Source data
################
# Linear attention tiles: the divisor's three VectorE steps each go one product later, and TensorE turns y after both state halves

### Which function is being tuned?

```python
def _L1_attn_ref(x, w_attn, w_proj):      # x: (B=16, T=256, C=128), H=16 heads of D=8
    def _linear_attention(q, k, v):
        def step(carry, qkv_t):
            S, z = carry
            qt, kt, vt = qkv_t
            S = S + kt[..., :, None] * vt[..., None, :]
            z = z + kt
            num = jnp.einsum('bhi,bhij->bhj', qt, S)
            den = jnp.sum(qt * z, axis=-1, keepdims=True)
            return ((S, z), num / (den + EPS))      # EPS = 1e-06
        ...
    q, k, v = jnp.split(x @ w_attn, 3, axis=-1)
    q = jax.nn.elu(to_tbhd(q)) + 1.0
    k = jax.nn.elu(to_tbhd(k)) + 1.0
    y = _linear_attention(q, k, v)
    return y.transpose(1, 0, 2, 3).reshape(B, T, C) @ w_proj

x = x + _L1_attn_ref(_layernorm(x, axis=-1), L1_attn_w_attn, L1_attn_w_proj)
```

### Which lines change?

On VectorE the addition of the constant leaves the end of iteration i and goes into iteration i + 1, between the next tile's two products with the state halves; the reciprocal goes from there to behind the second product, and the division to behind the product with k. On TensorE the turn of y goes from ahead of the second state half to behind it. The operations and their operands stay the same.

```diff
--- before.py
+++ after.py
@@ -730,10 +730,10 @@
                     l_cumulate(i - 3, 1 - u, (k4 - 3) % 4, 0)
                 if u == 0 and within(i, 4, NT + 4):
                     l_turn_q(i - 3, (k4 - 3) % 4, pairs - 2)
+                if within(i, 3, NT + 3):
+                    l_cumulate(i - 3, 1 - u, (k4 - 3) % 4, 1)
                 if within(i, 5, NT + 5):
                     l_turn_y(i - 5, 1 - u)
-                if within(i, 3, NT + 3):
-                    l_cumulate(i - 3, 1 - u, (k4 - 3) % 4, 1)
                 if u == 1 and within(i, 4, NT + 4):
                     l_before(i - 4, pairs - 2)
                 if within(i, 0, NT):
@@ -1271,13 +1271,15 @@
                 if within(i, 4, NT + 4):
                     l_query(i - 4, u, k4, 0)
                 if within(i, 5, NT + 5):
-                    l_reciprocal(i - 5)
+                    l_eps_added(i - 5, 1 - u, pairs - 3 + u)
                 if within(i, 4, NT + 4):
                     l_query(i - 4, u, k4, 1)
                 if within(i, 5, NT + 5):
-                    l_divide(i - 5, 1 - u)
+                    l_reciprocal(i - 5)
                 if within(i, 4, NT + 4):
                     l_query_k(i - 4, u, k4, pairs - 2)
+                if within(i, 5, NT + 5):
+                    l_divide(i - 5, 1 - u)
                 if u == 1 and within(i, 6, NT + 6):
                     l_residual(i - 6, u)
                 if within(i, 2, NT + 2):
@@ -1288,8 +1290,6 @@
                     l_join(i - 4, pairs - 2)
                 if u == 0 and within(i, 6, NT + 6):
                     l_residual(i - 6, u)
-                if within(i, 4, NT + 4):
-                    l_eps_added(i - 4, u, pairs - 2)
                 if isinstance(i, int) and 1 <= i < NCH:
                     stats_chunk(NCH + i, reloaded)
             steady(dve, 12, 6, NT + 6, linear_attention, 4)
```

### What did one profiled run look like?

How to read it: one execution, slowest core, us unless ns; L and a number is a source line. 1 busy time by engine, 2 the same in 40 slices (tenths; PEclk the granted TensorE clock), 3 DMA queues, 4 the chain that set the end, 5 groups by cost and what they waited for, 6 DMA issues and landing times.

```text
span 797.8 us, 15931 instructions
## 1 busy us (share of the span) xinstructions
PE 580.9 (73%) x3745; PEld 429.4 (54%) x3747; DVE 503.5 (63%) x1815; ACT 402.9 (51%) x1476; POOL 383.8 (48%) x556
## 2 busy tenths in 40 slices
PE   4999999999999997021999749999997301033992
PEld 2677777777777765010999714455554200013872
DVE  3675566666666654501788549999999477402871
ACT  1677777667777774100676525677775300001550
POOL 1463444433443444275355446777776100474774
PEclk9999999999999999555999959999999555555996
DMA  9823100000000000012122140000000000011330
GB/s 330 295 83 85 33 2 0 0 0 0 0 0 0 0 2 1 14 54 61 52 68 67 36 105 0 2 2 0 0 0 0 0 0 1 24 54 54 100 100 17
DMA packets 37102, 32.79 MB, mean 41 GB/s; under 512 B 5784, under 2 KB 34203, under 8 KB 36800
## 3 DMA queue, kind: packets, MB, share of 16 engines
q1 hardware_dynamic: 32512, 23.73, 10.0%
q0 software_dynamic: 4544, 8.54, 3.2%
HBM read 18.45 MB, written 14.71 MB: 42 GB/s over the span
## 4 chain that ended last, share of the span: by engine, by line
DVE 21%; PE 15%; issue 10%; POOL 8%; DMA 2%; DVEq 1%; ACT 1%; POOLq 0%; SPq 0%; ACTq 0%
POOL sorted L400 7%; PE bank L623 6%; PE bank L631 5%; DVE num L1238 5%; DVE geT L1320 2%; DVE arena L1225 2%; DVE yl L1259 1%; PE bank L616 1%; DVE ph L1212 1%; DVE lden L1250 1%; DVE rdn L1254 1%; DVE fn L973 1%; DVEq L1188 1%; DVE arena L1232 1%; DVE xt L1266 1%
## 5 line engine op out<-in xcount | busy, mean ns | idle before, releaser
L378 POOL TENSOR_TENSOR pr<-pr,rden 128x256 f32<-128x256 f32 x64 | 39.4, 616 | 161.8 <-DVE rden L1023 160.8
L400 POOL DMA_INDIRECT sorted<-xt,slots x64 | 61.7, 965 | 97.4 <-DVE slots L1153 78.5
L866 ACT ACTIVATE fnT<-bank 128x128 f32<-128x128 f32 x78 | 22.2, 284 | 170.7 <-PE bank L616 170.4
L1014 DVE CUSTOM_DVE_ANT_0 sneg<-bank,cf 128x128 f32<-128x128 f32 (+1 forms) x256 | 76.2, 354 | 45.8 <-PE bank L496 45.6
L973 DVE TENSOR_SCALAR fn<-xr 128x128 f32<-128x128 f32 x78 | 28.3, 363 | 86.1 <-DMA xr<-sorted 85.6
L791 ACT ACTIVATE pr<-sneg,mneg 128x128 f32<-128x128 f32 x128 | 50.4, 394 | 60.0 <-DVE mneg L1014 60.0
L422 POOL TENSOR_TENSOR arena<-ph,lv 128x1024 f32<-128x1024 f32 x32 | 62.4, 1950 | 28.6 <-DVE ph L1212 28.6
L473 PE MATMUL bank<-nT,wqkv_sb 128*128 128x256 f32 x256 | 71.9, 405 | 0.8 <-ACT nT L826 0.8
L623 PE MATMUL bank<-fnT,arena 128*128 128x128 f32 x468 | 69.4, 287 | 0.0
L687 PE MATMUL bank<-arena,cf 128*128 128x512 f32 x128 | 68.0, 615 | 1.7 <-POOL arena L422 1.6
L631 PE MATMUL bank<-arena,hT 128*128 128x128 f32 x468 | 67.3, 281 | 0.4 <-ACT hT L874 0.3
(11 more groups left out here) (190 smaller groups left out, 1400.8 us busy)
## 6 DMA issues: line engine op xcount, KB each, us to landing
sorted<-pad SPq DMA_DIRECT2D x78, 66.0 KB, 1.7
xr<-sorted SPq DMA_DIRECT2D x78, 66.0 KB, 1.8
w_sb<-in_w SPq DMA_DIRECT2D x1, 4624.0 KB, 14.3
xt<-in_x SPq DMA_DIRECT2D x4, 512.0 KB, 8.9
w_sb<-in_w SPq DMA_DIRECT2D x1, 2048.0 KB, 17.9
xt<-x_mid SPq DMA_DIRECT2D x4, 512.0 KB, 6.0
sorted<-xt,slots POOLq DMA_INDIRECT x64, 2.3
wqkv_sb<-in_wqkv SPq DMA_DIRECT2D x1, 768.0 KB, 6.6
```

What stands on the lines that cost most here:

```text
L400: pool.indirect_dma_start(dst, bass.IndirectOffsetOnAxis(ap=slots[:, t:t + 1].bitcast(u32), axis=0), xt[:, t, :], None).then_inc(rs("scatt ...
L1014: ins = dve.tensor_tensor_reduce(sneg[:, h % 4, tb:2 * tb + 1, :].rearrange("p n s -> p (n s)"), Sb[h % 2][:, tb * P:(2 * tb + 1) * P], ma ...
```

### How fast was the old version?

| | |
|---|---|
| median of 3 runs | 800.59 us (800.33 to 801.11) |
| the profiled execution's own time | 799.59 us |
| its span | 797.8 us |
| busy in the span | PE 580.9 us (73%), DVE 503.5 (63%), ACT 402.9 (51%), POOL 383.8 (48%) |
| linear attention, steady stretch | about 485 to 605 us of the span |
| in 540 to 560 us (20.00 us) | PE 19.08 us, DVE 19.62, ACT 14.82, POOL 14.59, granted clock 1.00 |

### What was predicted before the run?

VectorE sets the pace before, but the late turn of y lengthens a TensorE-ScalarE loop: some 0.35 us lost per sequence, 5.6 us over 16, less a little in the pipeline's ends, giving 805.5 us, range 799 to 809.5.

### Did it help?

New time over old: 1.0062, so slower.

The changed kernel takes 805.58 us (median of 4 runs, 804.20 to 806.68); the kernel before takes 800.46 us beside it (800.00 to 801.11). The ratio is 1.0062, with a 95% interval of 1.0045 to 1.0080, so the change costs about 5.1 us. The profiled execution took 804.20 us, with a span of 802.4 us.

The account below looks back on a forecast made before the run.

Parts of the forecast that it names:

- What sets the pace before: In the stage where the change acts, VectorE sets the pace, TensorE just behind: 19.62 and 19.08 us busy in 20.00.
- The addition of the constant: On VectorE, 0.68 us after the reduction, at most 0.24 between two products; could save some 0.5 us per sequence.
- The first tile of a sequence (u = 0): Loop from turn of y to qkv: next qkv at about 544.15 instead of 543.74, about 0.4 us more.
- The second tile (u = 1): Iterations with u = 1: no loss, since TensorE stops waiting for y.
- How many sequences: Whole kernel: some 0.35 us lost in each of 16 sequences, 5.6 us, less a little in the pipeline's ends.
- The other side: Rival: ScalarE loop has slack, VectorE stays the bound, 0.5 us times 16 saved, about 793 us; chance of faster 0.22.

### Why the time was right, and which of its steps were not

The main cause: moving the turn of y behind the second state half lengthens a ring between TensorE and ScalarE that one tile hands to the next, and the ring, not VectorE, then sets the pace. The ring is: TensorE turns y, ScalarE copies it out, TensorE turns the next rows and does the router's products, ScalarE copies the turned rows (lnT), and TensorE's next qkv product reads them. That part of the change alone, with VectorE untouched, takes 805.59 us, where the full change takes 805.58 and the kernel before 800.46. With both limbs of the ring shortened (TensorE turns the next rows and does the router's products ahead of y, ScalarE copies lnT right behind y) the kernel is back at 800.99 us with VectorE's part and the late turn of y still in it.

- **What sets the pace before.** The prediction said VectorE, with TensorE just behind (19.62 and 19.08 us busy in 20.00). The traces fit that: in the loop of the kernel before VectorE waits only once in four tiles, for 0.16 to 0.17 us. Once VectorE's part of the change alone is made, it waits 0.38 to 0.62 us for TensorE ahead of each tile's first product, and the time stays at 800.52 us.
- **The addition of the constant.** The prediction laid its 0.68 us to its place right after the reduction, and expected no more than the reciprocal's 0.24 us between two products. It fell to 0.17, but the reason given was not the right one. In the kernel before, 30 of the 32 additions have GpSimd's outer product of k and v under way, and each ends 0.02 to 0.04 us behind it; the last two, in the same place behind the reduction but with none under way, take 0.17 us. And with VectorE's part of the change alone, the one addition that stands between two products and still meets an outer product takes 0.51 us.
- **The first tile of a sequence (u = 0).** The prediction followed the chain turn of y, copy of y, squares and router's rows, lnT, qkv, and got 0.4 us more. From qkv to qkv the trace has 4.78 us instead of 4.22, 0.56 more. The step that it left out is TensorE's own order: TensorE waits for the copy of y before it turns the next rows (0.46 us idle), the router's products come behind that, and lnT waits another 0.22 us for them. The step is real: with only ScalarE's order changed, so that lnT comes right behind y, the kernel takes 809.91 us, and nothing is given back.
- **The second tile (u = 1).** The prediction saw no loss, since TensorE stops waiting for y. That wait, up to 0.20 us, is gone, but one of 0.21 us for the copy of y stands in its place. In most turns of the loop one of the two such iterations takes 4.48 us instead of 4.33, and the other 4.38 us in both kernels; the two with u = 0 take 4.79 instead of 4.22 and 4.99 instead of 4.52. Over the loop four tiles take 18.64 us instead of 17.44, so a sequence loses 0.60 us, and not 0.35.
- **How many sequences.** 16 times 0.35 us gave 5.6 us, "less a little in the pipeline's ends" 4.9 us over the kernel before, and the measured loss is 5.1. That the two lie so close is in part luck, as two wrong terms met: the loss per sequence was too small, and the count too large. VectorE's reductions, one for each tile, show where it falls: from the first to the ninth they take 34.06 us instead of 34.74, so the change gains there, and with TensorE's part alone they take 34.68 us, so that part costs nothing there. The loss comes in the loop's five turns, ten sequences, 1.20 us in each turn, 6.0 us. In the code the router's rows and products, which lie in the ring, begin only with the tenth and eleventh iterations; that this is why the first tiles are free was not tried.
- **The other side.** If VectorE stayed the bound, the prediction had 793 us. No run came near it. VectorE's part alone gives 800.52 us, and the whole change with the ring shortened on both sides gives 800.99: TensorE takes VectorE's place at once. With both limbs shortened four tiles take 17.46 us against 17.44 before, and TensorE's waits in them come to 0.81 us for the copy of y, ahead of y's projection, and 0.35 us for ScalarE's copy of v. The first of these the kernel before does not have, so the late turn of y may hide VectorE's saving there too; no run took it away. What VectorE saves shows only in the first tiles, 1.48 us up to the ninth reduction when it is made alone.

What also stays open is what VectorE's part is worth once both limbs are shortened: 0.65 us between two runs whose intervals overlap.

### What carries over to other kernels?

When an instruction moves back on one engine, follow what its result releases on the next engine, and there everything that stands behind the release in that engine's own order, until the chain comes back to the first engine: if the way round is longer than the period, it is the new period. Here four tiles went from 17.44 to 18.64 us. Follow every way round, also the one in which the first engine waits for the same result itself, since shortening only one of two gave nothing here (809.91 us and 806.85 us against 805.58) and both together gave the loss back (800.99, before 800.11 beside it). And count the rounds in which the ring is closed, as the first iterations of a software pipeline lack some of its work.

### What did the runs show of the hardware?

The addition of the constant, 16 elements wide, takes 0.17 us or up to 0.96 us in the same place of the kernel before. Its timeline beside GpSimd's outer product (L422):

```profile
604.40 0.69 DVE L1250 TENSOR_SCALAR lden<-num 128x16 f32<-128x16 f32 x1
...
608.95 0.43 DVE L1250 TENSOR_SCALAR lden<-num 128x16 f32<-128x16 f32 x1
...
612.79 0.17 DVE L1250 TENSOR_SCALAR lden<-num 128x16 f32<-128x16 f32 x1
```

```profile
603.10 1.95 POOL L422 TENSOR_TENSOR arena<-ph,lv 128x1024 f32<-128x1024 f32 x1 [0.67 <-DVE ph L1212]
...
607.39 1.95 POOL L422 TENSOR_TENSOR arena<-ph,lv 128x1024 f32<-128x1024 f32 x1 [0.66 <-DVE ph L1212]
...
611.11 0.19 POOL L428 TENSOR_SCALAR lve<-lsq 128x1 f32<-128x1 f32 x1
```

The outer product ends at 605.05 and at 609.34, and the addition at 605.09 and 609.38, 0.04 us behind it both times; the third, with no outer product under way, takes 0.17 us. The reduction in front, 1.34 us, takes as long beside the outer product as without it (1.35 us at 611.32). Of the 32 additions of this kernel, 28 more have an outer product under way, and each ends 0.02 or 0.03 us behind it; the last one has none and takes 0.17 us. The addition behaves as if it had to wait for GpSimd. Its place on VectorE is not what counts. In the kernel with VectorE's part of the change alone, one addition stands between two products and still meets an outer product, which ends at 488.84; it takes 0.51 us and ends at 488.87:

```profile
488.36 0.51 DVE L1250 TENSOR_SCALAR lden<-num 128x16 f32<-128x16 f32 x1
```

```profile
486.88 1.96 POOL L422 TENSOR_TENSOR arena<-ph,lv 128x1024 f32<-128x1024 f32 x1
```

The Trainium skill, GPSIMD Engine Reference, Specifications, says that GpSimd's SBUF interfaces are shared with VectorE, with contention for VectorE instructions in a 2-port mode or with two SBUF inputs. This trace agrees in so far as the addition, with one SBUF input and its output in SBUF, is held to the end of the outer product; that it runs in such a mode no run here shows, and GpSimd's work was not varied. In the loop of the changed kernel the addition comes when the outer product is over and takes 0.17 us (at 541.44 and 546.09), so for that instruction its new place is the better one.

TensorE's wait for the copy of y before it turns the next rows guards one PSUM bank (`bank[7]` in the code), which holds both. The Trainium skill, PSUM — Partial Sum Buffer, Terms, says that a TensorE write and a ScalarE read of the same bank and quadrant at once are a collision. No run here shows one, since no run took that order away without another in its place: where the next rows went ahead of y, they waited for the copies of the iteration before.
################
# Action item
Across the entries above, how many lines include the word "PEld"? Give only the number.

# Exercise result
2